— Data —
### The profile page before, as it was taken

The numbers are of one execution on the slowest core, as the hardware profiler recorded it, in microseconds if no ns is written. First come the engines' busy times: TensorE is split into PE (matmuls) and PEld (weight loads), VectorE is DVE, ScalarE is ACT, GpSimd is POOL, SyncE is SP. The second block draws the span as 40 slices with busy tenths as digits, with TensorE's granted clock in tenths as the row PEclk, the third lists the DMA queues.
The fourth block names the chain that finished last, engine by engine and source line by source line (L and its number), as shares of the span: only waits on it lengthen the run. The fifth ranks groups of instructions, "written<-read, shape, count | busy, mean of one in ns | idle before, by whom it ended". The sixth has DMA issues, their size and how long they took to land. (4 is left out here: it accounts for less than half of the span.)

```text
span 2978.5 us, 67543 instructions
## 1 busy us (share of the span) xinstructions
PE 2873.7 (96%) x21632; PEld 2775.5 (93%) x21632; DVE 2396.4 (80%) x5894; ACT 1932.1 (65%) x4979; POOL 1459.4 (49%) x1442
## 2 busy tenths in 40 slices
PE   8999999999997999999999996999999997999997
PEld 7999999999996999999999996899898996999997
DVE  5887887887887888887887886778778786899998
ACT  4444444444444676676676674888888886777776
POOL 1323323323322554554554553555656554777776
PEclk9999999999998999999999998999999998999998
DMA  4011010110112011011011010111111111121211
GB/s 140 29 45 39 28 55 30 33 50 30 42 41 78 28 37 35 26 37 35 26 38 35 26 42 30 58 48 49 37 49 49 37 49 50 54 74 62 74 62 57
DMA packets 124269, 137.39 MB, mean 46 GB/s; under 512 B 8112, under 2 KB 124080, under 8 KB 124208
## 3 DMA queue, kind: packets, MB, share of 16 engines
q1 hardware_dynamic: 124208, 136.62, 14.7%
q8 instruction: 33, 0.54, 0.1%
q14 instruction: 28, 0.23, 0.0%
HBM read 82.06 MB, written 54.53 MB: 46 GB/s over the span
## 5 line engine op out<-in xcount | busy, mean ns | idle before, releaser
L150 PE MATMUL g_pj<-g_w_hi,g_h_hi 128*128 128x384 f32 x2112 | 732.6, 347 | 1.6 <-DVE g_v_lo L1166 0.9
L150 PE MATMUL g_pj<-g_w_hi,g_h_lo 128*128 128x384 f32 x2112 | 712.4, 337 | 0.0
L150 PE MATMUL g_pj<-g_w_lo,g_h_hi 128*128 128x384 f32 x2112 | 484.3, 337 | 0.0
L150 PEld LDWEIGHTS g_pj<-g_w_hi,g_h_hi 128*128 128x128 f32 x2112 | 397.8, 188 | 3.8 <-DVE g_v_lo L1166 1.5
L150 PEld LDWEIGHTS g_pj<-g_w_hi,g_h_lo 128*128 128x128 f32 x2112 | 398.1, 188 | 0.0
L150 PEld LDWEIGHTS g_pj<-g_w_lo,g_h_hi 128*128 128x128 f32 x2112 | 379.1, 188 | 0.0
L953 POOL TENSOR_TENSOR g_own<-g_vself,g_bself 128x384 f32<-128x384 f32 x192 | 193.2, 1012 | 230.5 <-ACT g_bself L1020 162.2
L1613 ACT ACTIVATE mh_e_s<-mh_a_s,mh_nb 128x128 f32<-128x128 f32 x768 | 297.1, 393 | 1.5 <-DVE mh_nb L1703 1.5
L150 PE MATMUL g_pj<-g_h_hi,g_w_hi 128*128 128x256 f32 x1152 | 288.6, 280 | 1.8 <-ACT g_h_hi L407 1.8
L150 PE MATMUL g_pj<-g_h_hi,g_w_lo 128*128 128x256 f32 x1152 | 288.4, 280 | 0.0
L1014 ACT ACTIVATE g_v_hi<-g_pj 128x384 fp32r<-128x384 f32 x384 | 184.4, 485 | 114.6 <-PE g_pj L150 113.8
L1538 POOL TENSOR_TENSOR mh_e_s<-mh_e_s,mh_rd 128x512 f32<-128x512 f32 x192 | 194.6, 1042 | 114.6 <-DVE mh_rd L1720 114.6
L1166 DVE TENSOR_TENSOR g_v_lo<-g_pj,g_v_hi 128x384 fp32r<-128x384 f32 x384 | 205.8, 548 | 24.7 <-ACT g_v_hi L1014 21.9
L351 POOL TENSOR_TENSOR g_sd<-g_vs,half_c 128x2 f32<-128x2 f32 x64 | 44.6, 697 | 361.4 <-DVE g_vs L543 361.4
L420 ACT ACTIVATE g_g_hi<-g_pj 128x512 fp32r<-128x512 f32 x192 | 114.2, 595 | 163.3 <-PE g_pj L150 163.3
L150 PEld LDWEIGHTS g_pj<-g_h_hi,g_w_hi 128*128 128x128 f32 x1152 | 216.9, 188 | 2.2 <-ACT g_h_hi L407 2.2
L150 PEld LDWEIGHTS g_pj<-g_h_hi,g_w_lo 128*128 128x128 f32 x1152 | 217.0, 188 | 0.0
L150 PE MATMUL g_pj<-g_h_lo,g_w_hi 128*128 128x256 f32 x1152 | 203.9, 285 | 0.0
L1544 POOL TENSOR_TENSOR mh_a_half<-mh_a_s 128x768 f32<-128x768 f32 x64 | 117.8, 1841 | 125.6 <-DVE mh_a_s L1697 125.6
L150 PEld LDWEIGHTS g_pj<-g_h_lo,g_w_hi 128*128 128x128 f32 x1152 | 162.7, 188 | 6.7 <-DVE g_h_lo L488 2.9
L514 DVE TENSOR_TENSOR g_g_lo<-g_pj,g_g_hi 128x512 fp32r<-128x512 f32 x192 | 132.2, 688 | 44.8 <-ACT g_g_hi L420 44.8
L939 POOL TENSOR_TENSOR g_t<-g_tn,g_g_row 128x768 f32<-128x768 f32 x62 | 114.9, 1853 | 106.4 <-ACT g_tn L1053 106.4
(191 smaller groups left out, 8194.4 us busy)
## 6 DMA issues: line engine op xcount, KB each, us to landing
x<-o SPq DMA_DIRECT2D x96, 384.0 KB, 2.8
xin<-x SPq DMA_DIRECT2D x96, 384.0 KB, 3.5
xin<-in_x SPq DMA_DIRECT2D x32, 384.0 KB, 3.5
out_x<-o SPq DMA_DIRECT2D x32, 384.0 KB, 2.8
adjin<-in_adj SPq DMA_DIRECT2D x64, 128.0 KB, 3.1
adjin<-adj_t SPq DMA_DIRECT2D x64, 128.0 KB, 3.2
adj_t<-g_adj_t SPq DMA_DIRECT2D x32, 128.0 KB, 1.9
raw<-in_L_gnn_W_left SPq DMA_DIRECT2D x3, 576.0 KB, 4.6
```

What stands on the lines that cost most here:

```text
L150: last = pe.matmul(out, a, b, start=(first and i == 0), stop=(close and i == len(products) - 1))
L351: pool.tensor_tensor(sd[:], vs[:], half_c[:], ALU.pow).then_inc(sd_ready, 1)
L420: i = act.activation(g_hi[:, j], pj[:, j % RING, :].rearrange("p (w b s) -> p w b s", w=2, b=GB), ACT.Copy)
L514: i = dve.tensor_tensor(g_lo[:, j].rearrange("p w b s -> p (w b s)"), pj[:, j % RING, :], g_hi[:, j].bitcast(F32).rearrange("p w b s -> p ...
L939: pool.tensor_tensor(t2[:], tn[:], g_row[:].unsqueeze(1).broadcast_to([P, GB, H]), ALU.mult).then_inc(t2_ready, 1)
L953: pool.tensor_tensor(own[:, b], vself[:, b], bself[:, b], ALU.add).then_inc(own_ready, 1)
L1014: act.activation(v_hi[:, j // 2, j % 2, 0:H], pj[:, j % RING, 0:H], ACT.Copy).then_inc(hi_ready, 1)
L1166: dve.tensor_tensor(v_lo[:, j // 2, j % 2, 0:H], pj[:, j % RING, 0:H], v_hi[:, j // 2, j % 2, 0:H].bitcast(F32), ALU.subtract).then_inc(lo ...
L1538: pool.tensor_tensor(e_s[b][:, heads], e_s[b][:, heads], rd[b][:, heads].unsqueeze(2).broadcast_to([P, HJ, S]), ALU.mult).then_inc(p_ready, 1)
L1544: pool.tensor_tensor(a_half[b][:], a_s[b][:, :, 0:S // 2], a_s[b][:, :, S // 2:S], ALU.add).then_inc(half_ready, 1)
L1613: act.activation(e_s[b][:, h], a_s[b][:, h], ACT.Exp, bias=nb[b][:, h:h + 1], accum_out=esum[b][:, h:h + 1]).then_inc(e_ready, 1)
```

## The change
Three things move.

— Aim of the task —
For the listing above, work out how many lines contain the string "issues" and return only that figure.

— Task result —
2